I might note that, while ProMED is free to the user, it does cost to maintain, and they have periodic fund drives (one just concluded.) Although it is just concluded, I'm sure they would still take a contribution from anyone (and everyone) who finds their service valuable.
Likewise, there might be a way to help support Healthmap as well.
Having done outbreak investigations in the past, I can't say that official sources would be any better. State and local health departments and non-public health authorities aren't exactly stellar.
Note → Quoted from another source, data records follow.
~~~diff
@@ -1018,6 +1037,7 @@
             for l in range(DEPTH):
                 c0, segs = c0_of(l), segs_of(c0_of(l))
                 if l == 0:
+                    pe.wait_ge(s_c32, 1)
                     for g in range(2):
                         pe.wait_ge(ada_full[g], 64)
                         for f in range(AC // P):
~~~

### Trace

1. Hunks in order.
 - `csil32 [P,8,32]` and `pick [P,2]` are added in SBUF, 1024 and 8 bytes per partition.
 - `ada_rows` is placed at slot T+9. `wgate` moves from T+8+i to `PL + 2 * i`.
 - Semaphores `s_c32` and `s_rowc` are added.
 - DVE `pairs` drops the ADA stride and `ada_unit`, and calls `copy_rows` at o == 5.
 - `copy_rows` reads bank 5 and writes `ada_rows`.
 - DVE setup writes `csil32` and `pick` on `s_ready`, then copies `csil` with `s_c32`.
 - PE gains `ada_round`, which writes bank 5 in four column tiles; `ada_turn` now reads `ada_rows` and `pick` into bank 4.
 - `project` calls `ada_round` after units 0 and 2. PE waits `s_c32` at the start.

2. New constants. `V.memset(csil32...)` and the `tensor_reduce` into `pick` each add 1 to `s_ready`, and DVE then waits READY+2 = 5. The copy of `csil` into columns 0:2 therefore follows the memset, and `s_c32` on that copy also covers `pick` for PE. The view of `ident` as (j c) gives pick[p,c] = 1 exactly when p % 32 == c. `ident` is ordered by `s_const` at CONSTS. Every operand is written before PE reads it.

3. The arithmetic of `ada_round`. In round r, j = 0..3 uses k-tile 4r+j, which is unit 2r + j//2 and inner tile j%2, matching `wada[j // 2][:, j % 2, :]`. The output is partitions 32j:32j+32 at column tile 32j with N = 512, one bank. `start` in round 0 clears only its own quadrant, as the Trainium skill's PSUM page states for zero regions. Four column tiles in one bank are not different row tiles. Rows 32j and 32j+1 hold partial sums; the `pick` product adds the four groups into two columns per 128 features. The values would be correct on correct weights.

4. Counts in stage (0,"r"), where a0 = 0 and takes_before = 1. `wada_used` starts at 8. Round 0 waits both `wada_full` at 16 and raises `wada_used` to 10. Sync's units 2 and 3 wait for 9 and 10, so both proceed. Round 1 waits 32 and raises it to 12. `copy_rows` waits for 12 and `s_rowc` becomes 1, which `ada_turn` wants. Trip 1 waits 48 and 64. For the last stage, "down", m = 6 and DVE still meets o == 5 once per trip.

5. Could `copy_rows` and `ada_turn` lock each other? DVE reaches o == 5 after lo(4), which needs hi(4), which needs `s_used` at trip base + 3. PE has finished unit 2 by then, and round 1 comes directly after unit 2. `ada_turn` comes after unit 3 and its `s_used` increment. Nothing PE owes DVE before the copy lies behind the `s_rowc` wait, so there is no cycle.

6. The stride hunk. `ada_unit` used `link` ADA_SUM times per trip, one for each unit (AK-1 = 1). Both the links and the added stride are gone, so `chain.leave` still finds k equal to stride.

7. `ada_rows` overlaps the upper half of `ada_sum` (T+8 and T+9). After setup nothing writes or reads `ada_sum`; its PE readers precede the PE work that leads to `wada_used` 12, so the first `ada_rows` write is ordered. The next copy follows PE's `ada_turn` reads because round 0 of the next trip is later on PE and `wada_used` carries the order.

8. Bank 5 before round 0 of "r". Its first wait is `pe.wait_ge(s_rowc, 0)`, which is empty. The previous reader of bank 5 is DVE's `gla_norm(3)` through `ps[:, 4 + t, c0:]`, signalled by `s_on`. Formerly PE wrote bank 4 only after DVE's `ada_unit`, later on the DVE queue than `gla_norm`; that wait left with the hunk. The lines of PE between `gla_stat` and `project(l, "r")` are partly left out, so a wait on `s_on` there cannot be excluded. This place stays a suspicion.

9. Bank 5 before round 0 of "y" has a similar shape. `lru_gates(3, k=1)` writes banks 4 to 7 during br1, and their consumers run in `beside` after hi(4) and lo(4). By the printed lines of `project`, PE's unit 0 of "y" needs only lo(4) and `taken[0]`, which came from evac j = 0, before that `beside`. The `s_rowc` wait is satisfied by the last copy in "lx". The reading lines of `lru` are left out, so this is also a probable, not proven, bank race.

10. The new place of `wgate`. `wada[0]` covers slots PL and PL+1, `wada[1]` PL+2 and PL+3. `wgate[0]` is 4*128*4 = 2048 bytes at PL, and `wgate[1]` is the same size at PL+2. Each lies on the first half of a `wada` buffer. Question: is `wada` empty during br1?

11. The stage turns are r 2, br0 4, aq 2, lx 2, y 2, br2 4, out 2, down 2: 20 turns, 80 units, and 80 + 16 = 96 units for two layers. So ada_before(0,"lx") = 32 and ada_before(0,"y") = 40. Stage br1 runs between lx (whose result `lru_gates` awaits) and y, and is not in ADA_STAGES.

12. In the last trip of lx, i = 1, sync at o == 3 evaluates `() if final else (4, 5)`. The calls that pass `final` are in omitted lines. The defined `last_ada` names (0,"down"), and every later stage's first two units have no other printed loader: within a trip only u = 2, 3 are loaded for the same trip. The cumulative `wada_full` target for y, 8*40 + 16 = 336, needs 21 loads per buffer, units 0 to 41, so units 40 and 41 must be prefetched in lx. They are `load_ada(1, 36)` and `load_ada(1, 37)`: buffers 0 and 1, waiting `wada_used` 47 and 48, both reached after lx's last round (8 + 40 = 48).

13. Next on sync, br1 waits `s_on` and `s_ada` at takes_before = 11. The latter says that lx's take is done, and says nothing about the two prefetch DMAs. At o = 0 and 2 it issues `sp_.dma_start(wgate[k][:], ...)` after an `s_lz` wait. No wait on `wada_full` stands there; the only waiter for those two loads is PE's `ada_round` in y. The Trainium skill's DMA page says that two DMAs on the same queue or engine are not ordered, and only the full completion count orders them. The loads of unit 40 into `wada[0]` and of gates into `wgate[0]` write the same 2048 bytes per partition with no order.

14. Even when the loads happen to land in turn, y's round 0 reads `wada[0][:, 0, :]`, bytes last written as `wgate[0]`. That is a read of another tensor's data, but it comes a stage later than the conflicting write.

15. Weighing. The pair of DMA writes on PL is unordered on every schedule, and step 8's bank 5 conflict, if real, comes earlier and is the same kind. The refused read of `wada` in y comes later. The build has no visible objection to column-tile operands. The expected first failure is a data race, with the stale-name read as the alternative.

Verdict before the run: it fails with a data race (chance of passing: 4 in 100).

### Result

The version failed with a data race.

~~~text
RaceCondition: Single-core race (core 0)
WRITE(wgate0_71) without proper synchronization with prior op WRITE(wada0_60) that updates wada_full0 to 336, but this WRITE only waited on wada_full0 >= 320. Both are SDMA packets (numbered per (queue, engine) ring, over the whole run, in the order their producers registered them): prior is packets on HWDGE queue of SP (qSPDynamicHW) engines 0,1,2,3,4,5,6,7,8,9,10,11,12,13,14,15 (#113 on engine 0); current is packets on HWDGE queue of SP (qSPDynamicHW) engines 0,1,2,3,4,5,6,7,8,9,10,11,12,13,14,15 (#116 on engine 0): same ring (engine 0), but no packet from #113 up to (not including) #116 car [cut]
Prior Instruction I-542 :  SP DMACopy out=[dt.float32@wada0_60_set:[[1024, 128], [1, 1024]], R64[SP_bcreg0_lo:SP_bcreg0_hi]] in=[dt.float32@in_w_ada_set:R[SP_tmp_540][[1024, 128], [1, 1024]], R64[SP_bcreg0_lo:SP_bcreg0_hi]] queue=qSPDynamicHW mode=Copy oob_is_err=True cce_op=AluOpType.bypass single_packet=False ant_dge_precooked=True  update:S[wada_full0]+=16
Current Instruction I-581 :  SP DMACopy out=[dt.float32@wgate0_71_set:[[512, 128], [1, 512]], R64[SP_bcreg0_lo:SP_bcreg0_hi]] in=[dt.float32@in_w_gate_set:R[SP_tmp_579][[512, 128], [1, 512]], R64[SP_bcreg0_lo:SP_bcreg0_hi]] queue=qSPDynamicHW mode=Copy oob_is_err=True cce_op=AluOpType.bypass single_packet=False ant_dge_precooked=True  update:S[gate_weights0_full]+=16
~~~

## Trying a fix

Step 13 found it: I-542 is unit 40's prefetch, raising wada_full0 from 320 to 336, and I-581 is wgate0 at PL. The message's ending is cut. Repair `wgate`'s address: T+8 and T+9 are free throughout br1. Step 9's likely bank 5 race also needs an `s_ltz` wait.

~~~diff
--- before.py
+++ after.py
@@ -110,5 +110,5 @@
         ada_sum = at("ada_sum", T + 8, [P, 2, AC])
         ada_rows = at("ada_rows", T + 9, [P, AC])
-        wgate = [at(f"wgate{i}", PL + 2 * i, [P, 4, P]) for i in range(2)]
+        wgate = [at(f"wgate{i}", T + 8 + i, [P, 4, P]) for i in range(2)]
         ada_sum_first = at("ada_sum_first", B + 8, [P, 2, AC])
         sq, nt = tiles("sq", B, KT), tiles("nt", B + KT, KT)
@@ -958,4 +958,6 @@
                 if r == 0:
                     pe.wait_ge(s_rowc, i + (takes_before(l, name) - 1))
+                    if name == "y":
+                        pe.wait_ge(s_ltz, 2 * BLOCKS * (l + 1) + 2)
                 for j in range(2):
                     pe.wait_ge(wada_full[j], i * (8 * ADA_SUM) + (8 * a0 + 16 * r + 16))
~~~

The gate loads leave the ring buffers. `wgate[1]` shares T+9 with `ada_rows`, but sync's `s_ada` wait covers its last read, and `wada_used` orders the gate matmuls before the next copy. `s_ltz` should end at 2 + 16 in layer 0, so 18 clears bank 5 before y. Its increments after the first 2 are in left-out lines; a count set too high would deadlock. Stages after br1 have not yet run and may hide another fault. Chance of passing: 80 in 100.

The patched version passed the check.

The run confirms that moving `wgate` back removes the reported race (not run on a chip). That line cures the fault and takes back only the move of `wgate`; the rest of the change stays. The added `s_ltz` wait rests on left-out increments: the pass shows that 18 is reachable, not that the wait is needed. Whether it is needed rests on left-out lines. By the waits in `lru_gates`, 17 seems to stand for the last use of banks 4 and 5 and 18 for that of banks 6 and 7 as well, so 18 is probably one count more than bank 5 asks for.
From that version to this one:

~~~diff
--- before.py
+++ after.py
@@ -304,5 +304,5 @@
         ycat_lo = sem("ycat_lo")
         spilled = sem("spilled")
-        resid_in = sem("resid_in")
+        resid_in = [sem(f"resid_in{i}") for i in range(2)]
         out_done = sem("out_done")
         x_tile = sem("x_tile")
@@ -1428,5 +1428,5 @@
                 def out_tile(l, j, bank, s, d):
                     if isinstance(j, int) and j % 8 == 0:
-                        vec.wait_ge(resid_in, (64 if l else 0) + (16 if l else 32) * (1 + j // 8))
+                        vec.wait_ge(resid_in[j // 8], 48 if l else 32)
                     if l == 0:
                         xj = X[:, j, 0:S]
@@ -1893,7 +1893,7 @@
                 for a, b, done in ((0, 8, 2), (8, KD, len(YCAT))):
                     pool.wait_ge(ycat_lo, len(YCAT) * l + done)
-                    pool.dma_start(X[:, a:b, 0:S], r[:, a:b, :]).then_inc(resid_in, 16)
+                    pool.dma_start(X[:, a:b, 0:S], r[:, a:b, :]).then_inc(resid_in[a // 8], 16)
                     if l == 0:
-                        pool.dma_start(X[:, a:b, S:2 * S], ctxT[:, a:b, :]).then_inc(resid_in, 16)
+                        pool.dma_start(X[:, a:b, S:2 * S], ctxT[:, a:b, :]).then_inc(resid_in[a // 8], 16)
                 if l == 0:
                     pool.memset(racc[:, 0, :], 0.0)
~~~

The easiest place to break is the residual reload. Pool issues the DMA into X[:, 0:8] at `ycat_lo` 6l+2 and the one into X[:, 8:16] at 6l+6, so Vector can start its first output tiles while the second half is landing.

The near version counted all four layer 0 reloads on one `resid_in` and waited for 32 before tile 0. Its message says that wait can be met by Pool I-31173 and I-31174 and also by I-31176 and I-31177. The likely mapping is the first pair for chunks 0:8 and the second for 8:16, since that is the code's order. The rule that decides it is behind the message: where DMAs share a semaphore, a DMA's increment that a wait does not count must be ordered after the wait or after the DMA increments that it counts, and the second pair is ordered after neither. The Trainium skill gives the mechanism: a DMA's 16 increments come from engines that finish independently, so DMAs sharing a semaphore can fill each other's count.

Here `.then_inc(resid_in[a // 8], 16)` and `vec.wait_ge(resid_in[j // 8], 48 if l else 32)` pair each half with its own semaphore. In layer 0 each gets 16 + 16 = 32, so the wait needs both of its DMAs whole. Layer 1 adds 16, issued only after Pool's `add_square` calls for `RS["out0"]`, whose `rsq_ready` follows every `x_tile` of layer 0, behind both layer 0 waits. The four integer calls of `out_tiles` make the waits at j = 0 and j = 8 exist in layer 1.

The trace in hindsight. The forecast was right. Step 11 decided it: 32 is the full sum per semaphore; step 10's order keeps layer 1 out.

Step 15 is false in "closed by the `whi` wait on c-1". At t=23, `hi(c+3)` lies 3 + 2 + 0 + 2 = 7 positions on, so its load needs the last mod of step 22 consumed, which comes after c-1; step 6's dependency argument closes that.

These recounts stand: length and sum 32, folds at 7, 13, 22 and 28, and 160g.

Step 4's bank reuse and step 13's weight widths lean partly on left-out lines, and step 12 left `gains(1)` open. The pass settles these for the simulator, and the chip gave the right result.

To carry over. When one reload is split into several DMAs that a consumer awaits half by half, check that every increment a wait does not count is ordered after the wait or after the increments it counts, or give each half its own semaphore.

I use this tool, and it really is the greatest professional toy I have played with. I love to see really exotic diseases in really non-exotic places -- it makes the disease that much more exotic. Filariasis in Rome? Anthrax in Georgia? Reminds me, I need to comb through my ProMed folder and clean it.
Dear Revere,
The "Wall Street Journal" reported in the Saturday/Sunday, July 5-6 edition that Jalapeno peppers are the new suspect in the salmonella outbreak. I was particularly interested in these paragraphs:
"Earlier laboratory research has shown that salmonella grows rapidly when inoculated onto Jalapeno peppers. According to a 2003 paper by a team of Texas A&M University researchers, salmonella grew faster on extracts of jalapeno peppers than those of tomatoes, lettuce, broccoli and bell peppers. Their research was published in the journal "Bioresource Technology." I would like to know which salmonella strain the Texas A&M researchers worked with.
and
"The state (Texas) has confirmed more than 350 cases, the highest number of any state in the U.S."
So...Texas A&M is involved in salmonella research on jalapeno peppers and is also the state with the most cases.
Does anyone know where this rare form of salmonella, SaintPaul, is being kept and studied? Surely the CDC started their investigation at the places which own strains of SaintPaul.
Texas was also the source for the monkeypox ghambian rat/prairie dog outbreak. At the time Texas A&M was also involved in a program of innoculating wildlife against rabies with a vaccinia/rabies recombination vaccine placed into bait and salted all over Texas land that was habitat to both coyotes (the target) and prairie dogs.
The CDC said the ghambian rats were the culprits but they never identified the importer. No one was ever prosecuted.
There is a permanent ban on prairie dogs sold as pets. Why?
Was this outbreak an unintended consequence of a rabies control program using a recombinate vaccinia? There were no follow up studies on the non-target animal populations.
The program was also de-funded by the governor that same year.
Perhaps MRK would like to expound on my suspicion that someone is paying really close attention to what the researchers at Texas A&M are doing, or they are just plain sloppy with their germs in Texas.